The central secret in True Detective: Night Country Seems easy when the credits roll for Episode 1. It’s not like viewers already have the answer, but it at least feels like we can see all the pieces of the puzzle in front of us. That is, until the second episode. The second, even better episode of Nightland deepens the season’s central mystery with clever world-building and the most disgusting and disturbing ice sculpture on television.
If True Detective: Night Country It’s all about Ennis so far. Ennis is more than a small Alaskan town with nights that last for days, it is a place that is simultaneously peaceful and frightening. Rose’s (Fiona Shaw) description of the city for Navarro (Kali Reis) seems almost perfect: a place where the universe goes out of control. It’s a description that gets to the heart of the strangeness of this world, but also hints at the softer side of the city: the dead find their way back to Ennis (sometimes because they want you to join them). But Ennis is also the kind of town that feels careful and handcrafted; The stitching wears like a well-loved toy and doesn’t rip like cheap factory stitching.
It’s a beautiful and layered description, but it also gives us a clue as to what the show is doing. Things here are certainly supernatural; Something is clearly afoot. But that doesn’t mean there are zombies running around Ennis or that a quick seance will sort out all the chaos. The dead in Ennis are like the ice: it’s always there, but sometimes it shifts a little so you notice it. And neither of them gives away their secrets so easily.

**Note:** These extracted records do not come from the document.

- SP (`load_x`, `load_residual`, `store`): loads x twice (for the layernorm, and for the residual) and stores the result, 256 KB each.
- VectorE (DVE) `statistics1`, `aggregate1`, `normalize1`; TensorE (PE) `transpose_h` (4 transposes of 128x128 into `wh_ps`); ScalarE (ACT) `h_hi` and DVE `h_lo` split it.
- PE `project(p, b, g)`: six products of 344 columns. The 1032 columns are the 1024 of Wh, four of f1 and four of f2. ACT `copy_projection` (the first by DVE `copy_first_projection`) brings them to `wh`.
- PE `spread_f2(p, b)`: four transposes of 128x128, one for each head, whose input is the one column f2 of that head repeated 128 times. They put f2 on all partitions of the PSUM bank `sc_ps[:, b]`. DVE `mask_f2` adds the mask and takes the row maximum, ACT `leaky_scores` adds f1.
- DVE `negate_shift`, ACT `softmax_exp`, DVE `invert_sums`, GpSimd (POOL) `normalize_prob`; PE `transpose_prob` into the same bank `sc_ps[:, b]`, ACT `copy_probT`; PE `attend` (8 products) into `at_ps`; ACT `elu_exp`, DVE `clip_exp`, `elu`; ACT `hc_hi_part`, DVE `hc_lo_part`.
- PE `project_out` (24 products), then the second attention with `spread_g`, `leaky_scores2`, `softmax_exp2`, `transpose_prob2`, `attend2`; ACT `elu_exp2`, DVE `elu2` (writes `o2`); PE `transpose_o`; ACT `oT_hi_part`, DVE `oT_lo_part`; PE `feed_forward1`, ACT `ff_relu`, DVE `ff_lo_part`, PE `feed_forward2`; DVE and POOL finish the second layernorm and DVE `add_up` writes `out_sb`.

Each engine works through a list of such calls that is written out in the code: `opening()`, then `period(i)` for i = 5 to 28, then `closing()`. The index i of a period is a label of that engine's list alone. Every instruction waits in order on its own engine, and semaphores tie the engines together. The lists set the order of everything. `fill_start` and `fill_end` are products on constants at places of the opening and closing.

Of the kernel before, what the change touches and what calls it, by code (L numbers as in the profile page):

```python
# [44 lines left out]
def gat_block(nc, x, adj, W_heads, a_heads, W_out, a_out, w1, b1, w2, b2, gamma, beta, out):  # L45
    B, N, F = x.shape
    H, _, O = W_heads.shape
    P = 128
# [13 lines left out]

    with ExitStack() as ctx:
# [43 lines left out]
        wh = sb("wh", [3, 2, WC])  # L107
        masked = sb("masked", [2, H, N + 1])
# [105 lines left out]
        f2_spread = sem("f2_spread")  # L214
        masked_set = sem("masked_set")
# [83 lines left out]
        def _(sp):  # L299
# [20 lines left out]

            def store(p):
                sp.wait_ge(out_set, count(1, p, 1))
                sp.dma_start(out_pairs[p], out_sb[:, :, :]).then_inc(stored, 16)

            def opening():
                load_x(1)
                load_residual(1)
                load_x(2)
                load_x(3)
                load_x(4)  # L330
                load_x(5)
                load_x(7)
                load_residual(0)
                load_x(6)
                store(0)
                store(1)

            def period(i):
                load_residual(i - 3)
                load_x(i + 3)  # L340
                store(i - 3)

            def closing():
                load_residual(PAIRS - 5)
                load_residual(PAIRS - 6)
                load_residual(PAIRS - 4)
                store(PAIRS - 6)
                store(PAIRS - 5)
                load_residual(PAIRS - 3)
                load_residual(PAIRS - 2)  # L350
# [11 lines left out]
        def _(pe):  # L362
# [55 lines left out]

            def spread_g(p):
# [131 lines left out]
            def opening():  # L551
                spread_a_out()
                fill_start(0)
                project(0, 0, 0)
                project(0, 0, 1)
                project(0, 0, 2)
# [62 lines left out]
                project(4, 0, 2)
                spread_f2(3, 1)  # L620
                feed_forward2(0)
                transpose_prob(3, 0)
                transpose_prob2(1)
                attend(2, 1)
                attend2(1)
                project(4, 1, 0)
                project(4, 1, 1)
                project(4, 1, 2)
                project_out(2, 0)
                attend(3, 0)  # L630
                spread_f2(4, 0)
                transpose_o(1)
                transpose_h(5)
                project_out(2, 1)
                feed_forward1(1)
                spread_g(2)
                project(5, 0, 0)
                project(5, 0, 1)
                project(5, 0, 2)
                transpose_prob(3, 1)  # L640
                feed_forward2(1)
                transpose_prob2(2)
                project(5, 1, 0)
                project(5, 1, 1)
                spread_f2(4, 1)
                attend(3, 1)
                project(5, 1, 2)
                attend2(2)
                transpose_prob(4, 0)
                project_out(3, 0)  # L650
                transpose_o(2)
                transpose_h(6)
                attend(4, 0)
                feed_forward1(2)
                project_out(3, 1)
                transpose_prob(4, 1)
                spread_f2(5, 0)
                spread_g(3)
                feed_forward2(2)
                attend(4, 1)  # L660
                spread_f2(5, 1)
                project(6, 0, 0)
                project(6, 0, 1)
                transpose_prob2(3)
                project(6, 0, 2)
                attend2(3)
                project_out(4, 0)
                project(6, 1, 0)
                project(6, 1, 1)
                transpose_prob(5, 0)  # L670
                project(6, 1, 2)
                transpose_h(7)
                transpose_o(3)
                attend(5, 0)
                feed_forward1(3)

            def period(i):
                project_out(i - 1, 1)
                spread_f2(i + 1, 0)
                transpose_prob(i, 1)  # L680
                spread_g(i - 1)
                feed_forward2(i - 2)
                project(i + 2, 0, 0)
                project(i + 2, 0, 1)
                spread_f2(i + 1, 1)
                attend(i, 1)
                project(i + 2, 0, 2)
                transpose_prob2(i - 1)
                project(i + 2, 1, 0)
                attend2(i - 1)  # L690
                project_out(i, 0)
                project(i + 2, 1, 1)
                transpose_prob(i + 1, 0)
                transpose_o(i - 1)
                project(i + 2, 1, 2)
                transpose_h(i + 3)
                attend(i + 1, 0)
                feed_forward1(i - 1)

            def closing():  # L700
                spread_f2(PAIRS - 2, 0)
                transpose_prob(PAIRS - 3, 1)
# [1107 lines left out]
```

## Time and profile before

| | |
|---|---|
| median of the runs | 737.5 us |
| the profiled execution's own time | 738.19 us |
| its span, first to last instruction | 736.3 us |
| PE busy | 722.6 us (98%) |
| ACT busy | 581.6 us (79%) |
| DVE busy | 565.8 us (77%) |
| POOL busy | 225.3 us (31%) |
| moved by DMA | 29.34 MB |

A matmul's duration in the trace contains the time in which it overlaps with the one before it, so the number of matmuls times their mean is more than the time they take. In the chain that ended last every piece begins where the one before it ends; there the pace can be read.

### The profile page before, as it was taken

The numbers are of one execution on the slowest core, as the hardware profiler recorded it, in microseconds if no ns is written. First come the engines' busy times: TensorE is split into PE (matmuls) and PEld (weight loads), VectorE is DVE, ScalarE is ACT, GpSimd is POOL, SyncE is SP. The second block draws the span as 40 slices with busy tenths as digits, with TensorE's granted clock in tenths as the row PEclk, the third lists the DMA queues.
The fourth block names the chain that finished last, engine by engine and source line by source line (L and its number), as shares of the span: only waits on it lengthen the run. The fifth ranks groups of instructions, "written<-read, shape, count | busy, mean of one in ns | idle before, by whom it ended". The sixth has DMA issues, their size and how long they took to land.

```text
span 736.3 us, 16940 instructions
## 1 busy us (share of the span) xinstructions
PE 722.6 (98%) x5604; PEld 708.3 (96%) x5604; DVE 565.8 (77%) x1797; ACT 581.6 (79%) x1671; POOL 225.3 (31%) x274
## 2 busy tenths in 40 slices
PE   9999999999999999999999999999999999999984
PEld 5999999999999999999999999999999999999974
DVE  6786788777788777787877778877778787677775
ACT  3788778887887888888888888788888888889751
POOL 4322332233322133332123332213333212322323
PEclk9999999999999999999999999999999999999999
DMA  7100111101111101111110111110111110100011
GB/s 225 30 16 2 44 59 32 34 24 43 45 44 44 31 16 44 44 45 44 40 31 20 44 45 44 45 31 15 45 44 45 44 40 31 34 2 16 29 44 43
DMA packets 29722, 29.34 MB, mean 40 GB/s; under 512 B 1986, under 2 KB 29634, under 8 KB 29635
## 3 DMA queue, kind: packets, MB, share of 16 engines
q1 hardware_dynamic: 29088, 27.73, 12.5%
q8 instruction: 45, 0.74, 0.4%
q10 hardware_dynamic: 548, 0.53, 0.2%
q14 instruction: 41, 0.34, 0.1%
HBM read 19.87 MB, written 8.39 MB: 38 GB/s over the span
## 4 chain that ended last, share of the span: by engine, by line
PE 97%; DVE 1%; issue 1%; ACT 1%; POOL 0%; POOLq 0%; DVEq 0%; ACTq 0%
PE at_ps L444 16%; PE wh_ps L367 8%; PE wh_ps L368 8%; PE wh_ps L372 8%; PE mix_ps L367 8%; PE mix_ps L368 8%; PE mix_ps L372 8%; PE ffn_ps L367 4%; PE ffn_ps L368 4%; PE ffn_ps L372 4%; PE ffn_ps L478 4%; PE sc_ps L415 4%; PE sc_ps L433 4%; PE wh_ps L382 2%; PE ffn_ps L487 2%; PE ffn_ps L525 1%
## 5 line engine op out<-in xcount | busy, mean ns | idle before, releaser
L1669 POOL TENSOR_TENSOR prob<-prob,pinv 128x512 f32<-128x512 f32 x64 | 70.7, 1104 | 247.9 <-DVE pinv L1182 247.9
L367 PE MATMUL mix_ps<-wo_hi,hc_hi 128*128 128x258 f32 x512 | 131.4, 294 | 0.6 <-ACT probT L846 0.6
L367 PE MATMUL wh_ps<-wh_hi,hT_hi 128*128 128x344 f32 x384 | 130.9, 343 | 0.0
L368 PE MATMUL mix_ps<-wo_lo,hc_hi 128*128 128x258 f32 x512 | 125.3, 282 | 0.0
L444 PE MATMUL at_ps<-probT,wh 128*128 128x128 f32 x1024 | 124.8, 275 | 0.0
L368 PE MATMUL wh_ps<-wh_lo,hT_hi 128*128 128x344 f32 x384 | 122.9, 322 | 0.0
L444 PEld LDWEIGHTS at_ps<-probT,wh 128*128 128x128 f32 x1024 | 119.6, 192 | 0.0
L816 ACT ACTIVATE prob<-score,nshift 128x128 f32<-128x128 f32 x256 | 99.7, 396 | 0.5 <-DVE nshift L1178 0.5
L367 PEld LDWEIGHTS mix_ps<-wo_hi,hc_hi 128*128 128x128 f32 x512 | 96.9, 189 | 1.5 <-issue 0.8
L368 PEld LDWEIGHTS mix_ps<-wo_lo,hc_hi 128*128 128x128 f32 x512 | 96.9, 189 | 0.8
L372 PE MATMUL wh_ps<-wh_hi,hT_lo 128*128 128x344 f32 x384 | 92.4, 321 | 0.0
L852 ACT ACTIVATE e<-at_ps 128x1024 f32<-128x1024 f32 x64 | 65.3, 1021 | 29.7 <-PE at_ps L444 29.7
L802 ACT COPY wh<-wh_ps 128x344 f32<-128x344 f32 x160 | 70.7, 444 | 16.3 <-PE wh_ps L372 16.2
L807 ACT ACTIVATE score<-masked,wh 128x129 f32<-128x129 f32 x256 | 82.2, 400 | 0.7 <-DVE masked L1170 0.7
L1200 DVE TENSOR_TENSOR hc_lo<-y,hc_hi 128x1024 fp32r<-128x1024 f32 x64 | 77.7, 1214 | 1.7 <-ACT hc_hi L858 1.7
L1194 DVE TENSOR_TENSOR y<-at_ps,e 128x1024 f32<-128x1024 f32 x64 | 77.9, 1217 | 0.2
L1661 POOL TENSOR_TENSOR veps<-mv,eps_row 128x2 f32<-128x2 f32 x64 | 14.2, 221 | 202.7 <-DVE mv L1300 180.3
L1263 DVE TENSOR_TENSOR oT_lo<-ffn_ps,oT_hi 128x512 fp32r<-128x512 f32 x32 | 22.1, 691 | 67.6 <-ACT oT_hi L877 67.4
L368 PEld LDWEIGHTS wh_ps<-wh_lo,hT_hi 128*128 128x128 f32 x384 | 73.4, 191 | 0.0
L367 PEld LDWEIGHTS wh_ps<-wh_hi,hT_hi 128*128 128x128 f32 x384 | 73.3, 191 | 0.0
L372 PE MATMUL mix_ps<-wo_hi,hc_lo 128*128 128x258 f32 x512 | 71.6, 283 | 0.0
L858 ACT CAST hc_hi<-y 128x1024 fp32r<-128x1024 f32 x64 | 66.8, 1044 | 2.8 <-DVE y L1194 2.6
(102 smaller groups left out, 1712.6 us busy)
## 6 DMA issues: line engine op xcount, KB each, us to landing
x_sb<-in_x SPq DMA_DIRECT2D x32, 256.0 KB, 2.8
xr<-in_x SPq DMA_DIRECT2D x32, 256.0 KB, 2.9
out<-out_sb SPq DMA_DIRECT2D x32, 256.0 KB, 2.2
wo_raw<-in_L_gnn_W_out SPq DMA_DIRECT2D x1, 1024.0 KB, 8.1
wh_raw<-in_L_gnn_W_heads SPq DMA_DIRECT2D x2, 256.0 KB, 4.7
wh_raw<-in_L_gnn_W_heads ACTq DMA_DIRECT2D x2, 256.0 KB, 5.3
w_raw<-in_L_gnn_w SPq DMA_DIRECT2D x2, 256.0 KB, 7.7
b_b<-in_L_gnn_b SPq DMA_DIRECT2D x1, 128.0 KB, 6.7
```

Episode 2 begins with the unveiling of the season’s central mystery: a frozen pile of Tsalal scientists’ corpses, an introduction that is accompanied by a pitch-black comedy about a grisly broken hand that you have to laugh at to break the tension. True detective has a great tale of gruesome crime scenes that are gorgeous in their own dark way, but this is easily the masterpiece of the series so far. The frozen body is as grotesque as it is beautiful. It is disfigured and horrific, each body has its own bizarre, self-inflicted wounds, equally inexplicable and crying out for a detailed reveal that could show us how it all happened. The whole thing, set in the middle of an ice rink, a triumph of set and design, looks as if it could hold endless secrets and details if you were unfortunate enough to stare at it for too long.
However, one of the series’ most brilliant and subtle pranks comes outside the new, forever-cursed rink, when Danvers (Jodie Foster) interrupts a classroom to ask her former butt what exactly Tsalal is doing. For these scientists’ deaths to merit something as extreme and seemingly otherworldly as their frozen remains suggest, it seems perfect that their investigation focused on something as utopian as the description Danvers receives. A panacea hidden beneath millions of years of ice. A perfectly solvable puzzle, if only the ice would reveal its secrets. To Danvers, the explanation makes perfect sense; After all, it is also their new burden.
And fittingly, she too turns to science to solve her frozen puzzle. She and Pete (Finn Bennett) introduce all the classics that scientists have used to explain the Dyatlov Pass Incident: paradoxical undress, wild animals, some kind of invisible but natural force like gas or radiation. Not a single one gets stuck.
But the show is too smart to let Danvers not have an answer. She’s stubborn enough to stick with the case and fight for it, but she’s not too stubborn to admit that she needs Navarro’s help to figure it out. And with mysterious tattoos of spirals older than ice and a trailer full of creepy dolls, the series finally has its two lead detectives working together.
Technically, True Detective: Night CountryThe second episode is mostly about setting the table, getting our detectives together, laying out the facts and their complications, the oddities and their half-hearted explanations. But the show plays this whole setup as if Ennis is finally boiling over. It is a city on the edge of both the spiritual and physical worlds, and now it is gradually unraveling under the weight of toxic water and mining protests. And True Detective: Night Country is clearly eager to show us the secrets beneath the fragile ice of Ennis.